Membunuh Tawanan Terbelenggu

Membunuh Tawanan Terbelenggu Pada satu saat, hiduplah seorang sufi yang amat penakut. Ketika orang lain pergi bertarung ke medan perang, ia tinggal di tenda tempat menyimpan barang, bersama para prajurit yang terluka dan cacat.

Setelah perang usai, prajurit yang lain kembali ke tenda dengan membawa harta pampasan perang. Mereka memberi sufi itu sebagian harta yang mereka bawa namun sang sufi malah membuangnya keluar.

“Mengapa kau marah-marah?” para prajurit bertanya keheranan.

“Aku tak ikut berjihad,” jawab sufi itu, “Aku tak mengambil bagian dari peperangan itu, dan aku takkan menerima apa pun darinya.”

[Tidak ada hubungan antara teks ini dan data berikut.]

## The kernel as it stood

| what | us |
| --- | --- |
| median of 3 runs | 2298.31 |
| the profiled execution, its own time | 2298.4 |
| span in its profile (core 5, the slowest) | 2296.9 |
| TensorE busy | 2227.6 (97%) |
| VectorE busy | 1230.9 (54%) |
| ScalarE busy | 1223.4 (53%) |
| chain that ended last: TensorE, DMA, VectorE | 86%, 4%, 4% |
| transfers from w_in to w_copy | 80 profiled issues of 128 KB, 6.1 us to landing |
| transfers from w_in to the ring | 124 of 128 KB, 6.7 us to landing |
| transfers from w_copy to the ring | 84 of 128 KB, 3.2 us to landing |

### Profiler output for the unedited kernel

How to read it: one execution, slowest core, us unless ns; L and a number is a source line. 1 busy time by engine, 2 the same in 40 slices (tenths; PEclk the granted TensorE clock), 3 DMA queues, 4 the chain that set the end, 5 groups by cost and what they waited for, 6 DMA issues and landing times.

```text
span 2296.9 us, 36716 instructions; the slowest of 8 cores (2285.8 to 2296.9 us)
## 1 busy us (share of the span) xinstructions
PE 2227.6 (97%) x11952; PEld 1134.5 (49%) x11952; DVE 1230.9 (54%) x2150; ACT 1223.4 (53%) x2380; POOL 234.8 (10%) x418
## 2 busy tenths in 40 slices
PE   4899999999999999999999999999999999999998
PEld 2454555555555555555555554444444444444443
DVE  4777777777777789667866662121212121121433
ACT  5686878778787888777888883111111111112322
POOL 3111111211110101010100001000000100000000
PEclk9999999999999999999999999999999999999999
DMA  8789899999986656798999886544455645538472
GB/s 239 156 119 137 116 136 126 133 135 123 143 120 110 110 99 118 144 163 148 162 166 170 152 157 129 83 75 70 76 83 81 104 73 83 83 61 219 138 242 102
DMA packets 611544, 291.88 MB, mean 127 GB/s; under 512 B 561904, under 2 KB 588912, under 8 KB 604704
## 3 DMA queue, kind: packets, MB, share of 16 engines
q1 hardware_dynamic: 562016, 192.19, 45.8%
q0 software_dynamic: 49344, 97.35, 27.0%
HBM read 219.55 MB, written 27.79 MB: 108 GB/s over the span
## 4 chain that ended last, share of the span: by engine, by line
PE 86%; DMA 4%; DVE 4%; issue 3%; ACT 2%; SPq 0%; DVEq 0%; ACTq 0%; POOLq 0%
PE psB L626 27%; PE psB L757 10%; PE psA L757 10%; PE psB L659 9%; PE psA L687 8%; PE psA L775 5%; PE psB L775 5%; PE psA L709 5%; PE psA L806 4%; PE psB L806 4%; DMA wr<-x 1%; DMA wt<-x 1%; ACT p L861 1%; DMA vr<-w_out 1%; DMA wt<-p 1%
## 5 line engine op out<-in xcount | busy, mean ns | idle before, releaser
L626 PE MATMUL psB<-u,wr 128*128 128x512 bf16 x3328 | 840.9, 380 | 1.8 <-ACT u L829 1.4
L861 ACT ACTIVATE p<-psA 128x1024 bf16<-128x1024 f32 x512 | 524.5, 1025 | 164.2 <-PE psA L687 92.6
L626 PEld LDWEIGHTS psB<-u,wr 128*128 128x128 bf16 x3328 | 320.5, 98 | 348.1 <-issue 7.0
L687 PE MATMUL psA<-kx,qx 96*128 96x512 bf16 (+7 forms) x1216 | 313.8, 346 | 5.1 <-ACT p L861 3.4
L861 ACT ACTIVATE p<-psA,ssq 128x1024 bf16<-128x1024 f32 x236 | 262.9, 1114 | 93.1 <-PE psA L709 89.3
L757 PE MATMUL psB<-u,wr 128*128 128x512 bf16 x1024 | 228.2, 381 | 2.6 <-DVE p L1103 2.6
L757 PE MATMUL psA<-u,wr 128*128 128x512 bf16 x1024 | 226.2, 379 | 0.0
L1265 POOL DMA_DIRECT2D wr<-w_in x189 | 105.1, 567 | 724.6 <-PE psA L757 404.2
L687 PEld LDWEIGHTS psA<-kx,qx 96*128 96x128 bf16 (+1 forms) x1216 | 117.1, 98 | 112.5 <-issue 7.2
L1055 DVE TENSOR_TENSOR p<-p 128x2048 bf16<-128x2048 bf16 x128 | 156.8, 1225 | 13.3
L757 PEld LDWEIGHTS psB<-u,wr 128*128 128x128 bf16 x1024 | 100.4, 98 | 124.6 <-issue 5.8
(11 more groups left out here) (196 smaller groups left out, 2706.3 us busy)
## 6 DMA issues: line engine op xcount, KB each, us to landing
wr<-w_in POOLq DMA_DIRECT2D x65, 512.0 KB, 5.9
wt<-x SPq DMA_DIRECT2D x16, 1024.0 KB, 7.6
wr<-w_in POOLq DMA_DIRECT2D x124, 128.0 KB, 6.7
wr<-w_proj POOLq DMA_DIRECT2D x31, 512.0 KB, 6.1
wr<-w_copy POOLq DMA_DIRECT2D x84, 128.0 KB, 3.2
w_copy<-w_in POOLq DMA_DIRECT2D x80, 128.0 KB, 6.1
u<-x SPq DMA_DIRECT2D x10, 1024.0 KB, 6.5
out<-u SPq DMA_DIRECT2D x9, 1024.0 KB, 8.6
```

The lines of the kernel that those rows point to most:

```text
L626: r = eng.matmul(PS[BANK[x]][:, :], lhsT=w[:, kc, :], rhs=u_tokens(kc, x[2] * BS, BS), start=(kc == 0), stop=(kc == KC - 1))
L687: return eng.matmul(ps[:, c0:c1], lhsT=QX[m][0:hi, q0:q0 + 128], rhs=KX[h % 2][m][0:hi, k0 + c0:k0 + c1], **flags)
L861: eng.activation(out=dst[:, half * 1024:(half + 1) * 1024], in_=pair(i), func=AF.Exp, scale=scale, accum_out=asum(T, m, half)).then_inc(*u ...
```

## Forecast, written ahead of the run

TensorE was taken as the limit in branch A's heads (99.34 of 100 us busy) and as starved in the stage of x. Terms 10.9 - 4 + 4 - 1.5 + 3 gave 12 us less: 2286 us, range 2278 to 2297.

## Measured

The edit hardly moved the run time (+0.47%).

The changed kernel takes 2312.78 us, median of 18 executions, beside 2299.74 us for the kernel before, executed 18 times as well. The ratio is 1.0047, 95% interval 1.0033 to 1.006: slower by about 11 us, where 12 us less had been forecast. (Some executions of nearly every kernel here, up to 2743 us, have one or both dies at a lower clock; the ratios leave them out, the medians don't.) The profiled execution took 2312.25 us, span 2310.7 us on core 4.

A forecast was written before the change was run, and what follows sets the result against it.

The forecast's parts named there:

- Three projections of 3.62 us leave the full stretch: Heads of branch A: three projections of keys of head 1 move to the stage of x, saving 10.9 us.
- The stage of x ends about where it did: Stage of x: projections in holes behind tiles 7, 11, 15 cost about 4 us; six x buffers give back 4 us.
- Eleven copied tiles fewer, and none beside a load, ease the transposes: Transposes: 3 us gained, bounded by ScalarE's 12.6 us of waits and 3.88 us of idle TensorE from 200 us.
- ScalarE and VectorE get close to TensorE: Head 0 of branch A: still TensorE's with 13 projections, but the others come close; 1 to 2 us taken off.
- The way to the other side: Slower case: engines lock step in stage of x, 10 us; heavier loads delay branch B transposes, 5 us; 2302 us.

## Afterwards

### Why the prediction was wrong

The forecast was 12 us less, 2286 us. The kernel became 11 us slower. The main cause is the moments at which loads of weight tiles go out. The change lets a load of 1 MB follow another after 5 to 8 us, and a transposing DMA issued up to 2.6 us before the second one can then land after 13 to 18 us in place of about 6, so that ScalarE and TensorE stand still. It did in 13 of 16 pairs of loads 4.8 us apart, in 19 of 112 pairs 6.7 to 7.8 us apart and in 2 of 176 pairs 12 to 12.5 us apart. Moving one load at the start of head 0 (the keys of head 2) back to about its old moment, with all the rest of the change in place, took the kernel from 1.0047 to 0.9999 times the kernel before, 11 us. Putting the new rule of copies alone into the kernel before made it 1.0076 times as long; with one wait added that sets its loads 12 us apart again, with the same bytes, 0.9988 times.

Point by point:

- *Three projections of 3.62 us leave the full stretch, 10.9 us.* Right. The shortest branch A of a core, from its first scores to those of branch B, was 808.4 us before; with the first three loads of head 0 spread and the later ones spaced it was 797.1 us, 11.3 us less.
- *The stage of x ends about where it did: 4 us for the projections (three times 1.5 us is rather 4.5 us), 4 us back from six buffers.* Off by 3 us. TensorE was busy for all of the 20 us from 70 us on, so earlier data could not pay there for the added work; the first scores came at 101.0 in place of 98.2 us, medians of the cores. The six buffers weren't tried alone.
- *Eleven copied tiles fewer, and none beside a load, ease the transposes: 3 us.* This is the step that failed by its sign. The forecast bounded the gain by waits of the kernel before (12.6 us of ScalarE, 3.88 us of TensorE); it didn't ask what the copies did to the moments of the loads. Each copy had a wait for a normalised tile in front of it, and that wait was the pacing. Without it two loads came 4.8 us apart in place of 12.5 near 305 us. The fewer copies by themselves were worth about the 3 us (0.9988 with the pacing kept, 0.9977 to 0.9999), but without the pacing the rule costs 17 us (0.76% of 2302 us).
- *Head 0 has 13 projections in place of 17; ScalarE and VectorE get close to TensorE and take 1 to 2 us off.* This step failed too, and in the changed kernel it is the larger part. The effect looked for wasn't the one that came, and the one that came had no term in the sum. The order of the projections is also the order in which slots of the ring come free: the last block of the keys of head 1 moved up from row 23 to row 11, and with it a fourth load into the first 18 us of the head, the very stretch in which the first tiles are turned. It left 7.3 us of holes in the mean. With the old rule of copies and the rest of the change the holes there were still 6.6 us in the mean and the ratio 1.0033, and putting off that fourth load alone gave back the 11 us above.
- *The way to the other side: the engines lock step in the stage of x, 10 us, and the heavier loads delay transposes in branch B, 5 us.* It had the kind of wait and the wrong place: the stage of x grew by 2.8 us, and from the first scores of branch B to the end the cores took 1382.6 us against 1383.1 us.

Salah seorang pejuang berkata, “Kami juga membawa beberapa tawanan yang akan dihukum mati. Ambillah salah seorang, dan penggal kepalanya. Kau pun akan menjadi seorang pahlawan, sama seperti kami semua.”

Sufi pengecut itu berpikir, “Betul juga. Hal itu seperti satu ketentuan fikih; jika tak ada air untuk berwudhu, kita boleh menggunakan tanah.”

Lalu ia pun menyeret seorang tawanan dan membawanya ke belakang tenda, memulai peperangannya sendiri.

Setelah beberapa saat yang lama, sufi itu tak juga keluar dari belakang tenda. Prajurit lain mulai bertanya-tanya, “Tangan tawanan itu dibelenggu kuat, dan ia telah siap untuk mati, tapi mengapa darwis ini lama sekali membunuhnya?”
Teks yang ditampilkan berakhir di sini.